Records excerpted from a collection:

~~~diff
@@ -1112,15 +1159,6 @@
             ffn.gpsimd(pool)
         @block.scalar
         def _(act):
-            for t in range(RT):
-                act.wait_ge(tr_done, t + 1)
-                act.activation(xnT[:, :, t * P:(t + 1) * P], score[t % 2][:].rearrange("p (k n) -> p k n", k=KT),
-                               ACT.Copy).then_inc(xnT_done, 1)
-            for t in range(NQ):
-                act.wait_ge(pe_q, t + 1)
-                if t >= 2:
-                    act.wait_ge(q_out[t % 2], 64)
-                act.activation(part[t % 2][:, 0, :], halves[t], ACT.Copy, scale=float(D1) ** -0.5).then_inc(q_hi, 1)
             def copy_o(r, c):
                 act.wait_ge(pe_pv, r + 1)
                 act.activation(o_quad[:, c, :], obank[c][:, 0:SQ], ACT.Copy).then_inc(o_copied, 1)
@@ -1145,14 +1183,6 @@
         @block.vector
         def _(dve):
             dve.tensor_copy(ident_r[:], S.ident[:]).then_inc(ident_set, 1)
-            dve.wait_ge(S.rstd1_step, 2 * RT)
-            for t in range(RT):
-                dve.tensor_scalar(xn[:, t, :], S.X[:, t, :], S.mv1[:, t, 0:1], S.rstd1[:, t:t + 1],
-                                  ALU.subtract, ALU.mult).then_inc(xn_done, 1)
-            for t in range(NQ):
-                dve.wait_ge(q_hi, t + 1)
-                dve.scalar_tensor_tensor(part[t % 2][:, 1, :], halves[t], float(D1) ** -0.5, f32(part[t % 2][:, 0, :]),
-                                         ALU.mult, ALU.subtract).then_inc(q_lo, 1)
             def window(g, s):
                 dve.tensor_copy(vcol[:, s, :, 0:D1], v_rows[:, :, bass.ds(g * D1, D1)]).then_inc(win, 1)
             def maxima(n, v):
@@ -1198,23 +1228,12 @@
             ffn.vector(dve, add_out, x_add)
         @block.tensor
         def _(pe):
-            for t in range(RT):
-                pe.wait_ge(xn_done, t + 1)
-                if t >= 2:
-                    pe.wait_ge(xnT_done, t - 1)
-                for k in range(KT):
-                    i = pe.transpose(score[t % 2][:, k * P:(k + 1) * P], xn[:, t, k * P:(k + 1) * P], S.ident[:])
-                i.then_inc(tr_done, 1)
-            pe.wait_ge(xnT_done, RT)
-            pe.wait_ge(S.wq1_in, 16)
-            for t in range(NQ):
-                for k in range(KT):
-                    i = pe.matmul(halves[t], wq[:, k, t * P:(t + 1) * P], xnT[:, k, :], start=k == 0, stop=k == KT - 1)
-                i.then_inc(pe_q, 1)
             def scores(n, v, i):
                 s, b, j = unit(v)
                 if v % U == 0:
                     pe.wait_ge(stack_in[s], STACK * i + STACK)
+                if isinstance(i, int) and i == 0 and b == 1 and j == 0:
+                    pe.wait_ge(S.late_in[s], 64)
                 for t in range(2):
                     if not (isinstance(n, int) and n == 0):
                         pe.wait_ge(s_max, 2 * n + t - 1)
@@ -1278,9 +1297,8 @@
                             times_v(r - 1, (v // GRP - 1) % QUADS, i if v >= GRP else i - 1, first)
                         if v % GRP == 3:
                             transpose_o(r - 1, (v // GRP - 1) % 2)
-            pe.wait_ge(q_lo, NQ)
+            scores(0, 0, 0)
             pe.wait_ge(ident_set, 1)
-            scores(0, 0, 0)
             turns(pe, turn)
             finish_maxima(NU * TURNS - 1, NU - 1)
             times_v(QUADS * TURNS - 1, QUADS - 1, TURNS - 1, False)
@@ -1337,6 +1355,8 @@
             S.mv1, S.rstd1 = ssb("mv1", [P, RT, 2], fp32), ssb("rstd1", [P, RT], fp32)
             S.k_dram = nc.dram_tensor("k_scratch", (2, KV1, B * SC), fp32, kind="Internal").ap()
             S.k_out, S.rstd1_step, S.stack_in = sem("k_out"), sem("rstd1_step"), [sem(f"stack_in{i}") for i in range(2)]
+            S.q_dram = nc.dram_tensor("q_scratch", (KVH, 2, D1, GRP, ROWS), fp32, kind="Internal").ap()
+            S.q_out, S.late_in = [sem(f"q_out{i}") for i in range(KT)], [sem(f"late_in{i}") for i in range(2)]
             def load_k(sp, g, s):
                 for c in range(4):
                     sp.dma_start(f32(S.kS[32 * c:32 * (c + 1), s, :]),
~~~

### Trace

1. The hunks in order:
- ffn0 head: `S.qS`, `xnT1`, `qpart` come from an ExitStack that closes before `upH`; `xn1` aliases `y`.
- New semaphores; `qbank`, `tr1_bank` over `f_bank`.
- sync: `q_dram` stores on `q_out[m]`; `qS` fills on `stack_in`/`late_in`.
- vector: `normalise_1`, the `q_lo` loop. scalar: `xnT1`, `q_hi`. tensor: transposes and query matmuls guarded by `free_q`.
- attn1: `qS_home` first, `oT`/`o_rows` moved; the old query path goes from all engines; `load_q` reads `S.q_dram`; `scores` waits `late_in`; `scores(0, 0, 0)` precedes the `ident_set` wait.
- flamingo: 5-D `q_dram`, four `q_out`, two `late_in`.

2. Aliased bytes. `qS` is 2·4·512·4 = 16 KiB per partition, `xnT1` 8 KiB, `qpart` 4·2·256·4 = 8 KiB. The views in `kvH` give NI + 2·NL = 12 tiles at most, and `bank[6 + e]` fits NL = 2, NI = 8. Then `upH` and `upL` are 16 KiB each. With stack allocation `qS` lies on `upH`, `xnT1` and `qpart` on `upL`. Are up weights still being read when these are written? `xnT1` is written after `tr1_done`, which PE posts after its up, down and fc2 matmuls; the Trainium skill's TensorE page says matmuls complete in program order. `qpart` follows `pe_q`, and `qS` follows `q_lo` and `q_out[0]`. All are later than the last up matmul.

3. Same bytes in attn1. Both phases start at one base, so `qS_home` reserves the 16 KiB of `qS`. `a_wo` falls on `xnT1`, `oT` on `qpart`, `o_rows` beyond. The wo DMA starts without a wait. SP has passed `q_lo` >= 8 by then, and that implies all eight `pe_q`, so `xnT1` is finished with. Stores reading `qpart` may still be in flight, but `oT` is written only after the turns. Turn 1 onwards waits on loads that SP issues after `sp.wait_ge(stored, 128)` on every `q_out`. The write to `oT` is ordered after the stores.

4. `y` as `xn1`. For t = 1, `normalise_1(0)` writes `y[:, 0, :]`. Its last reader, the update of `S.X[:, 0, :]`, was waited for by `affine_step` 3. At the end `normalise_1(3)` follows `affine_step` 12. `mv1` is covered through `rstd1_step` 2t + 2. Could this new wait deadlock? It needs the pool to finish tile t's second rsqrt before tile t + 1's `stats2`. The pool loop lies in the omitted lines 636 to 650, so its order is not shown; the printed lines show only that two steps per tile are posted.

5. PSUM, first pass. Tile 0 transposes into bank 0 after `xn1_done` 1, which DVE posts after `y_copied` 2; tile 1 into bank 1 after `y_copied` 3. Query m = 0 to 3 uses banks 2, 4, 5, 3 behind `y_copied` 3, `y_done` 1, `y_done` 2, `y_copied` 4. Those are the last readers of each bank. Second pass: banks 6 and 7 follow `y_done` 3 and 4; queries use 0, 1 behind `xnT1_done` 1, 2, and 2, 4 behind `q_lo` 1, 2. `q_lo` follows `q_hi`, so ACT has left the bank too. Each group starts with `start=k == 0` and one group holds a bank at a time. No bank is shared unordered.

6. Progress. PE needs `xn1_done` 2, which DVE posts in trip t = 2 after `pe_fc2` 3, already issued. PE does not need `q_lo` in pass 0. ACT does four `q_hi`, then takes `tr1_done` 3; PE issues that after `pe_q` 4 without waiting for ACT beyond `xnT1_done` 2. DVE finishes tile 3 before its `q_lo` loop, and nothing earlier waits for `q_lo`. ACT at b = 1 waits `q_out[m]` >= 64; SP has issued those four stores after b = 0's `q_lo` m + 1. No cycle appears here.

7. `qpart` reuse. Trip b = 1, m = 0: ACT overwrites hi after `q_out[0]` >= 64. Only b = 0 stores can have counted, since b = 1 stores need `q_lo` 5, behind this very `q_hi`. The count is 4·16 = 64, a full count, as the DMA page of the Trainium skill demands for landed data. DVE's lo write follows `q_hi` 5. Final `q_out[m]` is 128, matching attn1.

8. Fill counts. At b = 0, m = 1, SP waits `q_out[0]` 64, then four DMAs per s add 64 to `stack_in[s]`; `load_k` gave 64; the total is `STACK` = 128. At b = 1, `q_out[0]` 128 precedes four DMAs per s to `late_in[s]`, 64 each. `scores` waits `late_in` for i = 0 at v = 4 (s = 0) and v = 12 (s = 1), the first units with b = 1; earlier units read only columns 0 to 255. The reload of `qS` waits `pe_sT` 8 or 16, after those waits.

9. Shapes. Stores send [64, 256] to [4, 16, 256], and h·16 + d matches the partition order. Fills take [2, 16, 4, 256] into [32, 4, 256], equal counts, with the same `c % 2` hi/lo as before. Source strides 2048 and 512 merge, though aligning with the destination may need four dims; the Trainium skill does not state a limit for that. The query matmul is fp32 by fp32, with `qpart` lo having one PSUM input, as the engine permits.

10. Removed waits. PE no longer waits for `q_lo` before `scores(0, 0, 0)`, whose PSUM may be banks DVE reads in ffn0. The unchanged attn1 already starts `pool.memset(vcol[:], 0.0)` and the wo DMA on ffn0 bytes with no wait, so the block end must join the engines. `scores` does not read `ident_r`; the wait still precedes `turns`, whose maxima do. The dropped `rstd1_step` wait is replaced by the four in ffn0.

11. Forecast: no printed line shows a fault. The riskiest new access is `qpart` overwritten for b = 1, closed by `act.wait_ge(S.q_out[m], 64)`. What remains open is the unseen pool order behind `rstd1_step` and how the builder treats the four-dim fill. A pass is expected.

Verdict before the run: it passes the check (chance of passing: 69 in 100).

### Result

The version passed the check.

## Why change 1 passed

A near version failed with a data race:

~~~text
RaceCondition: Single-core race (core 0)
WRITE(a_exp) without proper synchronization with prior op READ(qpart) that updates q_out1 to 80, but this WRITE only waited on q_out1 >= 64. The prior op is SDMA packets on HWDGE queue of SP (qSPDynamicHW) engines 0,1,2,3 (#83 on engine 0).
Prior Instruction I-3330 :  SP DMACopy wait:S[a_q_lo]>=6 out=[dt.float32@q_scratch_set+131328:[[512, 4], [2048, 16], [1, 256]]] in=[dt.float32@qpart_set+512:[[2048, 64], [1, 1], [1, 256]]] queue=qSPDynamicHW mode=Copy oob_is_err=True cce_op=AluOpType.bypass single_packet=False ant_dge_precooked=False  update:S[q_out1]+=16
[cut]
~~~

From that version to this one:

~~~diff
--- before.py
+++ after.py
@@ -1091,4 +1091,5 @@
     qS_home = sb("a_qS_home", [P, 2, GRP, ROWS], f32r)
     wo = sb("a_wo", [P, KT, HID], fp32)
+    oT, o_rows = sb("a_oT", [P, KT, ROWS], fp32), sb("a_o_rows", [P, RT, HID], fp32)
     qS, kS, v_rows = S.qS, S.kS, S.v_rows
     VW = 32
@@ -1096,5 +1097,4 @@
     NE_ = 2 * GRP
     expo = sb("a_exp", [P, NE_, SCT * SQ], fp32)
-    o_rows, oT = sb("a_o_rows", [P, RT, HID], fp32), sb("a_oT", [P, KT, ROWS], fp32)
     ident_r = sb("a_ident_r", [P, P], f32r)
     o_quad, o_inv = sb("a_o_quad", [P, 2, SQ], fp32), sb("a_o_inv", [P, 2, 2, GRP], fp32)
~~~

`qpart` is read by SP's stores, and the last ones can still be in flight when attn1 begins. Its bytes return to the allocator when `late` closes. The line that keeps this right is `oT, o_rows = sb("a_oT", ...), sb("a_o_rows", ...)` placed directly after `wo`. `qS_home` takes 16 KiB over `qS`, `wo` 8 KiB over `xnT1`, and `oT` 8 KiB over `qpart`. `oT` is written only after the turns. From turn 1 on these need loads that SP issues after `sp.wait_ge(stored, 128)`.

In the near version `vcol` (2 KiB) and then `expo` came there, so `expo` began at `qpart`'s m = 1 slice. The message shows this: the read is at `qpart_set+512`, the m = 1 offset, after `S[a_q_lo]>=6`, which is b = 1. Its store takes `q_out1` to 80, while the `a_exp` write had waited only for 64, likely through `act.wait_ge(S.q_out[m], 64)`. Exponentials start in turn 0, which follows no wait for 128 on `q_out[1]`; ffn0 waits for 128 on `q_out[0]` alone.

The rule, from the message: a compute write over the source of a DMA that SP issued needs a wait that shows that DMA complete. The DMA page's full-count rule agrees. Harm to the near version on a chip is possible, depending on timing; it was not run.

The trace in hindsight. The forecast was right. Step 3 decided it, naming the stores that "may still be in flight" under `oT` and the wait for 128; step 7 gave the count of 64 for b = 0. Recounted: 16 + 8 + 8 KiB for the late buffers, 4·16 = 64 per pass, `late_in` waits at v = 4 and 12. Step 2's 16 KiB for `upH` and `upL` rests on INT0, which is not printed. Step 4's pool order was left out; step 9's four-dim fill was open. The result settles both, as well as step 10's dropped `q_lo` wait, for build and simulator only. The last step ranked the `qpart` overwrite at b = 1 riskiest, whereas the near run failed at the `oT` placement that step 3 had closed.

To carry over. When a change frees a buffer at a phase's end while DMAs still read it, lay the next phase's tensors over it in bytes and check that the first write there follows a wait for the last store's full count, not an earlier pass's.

EXERCISE REQUIREMENTS -
Repeat exactly the lines above from the one with "moved; the old" up to and including the one with "- flamingo: 5-D". No other line belongs in the reply.

COMPLETED TASK -
- attn1: `qS_home` first, `oT`/`o_rows` moved; the old query path goes from all engines; `load_q` reads `S.q_dram`; `scores` waits `late_in`; `scores(0, 0, 0)` precedes the `ident_set` wait.
- flamingo: 5-D `q_dram`, four `q_out`, two `late_in`.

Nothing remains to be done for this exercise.